To get a look at how your competitors are using pay-per-click marketing, use Alexa’s Competitor Keyword Matrix. Enter up to 10 of your competitors to get a look at which terms they are targeting within their own paid campaigns.
Once you determine the keywords you want to target, you can then base the rest of your campaign strategy on targeting those terms.
Set Your Pay-Per-Click Marketing Budget
The pay-per-click marketing cost in Google Ads includes two methods for setting your budget: daily budget and bidding.
- Budget is the total amount you’re willing to spend on a campaign per day.
- Bid is the total amount you’re willing to spend for a specific keyword (how much you will pay when a user clicks on an ad that showed when they searched for the target keyword).
When you’re starting out, you may want to spread your budget across all of your campaigns. As you start to see results from your campaigns, you can decide to focus your budget on higher-performing keywords and campaigns.

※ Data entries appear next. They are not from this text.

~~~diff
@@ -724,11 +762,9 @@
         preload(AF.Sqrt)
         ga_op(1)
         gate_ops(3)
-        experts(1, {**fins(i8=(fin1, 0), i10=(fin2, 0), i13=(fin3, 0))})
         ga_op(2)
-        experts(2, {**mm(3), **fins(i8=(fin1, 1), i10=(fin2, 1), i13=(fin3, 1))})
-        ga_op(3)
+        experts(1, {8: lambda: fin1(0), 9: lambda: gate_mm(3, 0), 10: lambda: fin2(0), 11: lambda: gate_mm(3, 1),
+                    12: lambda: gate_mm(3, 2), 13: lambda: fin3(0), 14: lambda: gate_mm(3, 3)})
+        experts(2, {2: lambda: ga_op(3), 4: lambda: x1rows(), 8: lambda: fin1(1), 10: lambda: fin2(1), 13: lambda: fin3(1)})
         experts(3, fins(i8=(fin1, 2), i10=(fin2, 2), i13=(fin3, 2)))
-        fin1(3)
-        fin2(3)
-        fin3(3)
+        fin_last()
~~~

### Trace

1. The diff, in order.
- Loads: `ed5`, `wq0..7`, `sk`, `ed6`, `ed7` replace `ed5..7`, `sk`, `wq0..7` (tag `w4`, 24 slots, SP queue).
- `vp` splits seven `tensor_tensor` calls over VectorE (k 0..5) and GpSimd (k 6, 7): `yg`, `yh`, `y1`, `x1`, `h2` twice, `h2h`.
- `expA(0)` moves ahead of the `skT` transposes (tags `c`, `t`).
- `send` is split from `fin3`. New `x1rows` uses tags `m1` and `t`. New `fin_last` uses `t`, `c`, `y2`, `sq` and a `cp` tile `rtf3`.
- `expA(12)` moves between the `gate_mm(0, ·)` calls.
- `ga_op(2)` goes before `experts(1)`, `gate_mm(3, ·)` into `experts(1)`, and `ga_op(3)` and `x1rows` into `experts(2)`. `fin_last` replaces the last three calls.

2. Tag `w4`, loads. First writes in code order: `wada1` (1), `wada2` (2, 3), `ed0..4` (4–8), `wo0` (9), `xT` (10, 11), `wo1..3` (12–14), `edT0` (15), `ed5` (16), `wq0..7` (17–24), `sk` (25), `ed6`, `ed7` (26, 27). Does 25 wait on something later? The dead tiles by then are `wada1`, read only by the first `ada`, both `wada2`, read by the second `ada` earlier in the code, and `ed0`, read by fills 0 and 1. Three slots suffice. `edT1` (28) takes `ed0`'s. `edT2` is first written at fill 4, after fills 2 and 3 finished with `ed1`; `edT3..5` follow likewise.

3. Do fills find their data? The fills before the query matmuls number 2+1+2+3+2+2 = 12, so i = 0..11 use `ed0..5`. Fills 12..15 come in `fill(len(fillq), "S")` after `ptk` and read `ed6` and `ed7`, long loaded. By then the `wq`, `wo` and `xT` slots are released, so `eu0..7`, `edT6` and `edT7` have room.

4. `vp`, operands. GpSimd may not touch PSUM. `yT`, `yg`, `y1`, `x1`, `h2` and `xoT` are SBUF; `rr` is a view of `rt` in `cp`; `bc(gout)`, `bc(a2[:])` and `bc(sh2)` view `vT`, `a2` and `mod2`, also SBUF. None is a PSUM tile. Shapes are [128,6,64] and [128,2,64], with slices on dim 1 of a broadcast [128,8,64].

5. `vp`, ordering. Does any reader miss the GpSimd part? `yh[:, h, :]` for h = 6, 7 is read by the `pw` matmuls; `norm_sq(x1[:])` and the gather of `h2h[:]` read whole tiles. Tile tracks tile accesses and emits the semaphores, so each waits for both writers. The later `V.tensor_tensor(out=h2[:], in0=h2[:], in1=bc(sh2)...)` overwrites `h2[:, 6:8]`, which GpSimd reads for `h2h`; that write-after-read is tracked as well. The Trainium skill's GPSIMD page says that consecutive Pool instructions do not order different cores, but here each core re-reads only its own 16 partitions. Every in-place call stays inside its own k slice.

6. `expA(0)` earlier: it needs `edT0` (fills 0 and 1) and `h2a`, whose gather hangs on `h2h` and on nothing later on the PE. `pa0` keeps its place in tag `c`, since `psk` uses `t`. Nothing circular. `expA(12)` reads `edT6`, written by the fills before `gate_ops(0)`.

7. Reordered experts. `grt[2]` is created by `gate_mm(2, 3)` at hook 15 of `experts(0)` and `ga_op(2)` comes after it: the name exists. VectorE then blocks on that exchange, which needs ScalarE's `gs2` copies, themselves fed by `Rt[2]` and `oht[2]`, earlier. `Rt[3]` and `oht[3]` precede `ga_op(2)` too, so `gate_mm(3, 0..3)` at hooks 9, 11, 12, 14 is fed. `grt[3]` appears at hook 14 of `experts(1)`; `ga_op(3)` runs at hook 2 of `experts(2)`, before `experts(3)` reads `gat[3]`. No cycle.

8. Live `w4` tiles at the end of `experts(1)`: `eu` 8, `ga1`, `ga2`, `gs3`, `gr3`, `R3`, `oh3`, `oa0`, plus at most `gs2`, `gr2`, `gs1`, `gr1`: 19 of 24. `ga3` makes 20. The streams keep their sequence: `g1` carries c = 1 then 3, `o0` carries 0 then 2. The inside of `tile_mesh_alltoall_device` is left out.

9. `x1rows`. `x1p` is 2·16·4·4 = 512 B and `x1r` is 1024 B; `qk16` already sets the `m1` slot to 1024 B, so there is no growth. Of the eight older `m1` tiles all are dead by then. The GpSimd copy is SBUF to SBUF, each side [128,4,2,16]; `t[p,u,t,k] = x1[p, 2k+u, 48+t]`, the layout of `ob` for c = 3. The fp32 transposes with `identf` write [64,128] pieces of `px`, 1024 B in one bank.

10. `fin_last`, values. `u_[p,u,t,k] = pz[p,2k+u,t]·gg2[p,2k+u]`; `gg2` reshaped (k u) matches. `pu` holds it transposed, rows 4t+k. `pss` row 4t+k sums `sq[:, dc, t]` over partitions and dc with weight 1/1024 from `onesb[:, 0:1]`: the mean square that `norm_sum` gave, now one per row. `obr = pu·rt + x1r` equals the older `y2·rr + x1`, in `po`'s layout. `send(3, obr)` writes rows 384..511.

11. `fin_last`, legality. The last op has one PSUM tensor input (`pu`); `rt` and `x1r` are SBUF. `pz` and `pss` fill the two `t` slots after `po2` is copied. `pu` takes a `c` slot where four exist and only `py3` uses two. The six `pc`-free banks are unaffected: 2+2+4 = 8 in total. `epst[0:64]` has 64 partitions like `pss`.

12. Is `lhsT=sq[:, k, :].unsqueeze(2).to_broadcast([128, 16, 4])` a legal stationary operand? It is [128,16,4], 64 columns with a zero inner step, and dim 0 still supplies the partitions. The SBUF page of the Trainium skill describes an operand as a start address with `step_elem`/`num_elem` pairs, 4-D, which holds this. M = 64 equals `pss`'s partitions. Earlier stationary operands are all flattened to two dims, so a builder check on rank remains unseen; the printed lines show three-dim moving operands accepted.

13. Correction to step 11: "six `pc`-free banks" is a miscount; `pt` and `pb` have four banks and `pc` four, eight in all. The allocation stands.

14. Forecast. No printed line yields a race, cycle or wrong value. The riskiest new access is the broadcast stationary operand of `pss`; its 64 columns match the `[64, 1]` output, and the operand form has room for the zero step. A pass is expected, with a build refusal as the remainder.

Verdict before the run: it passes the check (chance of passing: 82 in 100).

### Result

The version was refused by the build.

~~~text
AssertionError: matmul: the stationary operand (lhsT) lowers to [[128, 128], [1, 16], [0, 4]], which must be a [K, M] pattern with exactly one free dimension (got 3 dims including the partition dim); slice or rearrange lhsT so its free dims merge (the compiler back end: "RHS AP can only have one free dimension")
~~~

For bids, you should select a budget based on keyword competition. Choose a bid that will give your ad a desirable ranking while still staying within your budget.
Manage and Optimize Your PPC Campaigns
Once you set up a pay-per-click marketing campaign, your work is not over. To get the most out of your campaign, you should continue to monitor and optimize your account in a few ways.
Your goal is to improve your ads so Google gives them priority and you can get the most out of your budget. To accomplish that, you need to consider Quality Score and Keyword Relevance.
- Quality Score: Google considers factors related to your ads (such as ad content, keywords, and landing pages) to give a Quality Score to your ads. Higher Quality Scores can lead to better ad placement and lower cost-per-clicks.
- Keyword Relevance: Your keywords should be closely related to the content on the landing page it is driving traffic to. This factor will increase your Quality Score.
- Monitor conversion rates. Keep an eye on your campaigns and look for trends that show which settings, keywords, and ads are converting and which are not. Adjust accordingly to get the best results out of your ad spend.
- Add keywords. Continue to identify and add search terms and phrases to your campaigns that are relevant to your business and regularly used by your target audience. This process helps you find more keywords you may have missed while setting up your campaign.
- Remove negative keywords. Identify terms in your campaigns that aren’t converting and remove them. This process can improve your Quality Score and help you avoid wasting money.
- Remove costly keywords. If you’re paying a steep price for specific keywords but not seeing very much return on your investment, remove or turn off those terms.
- Split up ad groups. Break ad groups into smaller, more relevant groups. By having more targeted ad text and landing pages, you can improve click-through rates and your Quality Score.
- Improve landing pages. To create a landing page that converts, make sure you continually optimize it using conversion rate optimization best practices. The more your pages remain relevant and match search intent, the more likely they are to convert.
Should You Use Pay-Per-Click Marketing?
Just because you know how to set up a pay-per-click marketing campaign doesn’t mean you should jump into Google Ads right away.
Like all good marketing strategies, you should start by looking at your goals and then choosing the best tactics that will lead to your ideal end results. In this case, you need to review your marketing objectives and decide if paid SEM or organic SEO will help you reach your goals.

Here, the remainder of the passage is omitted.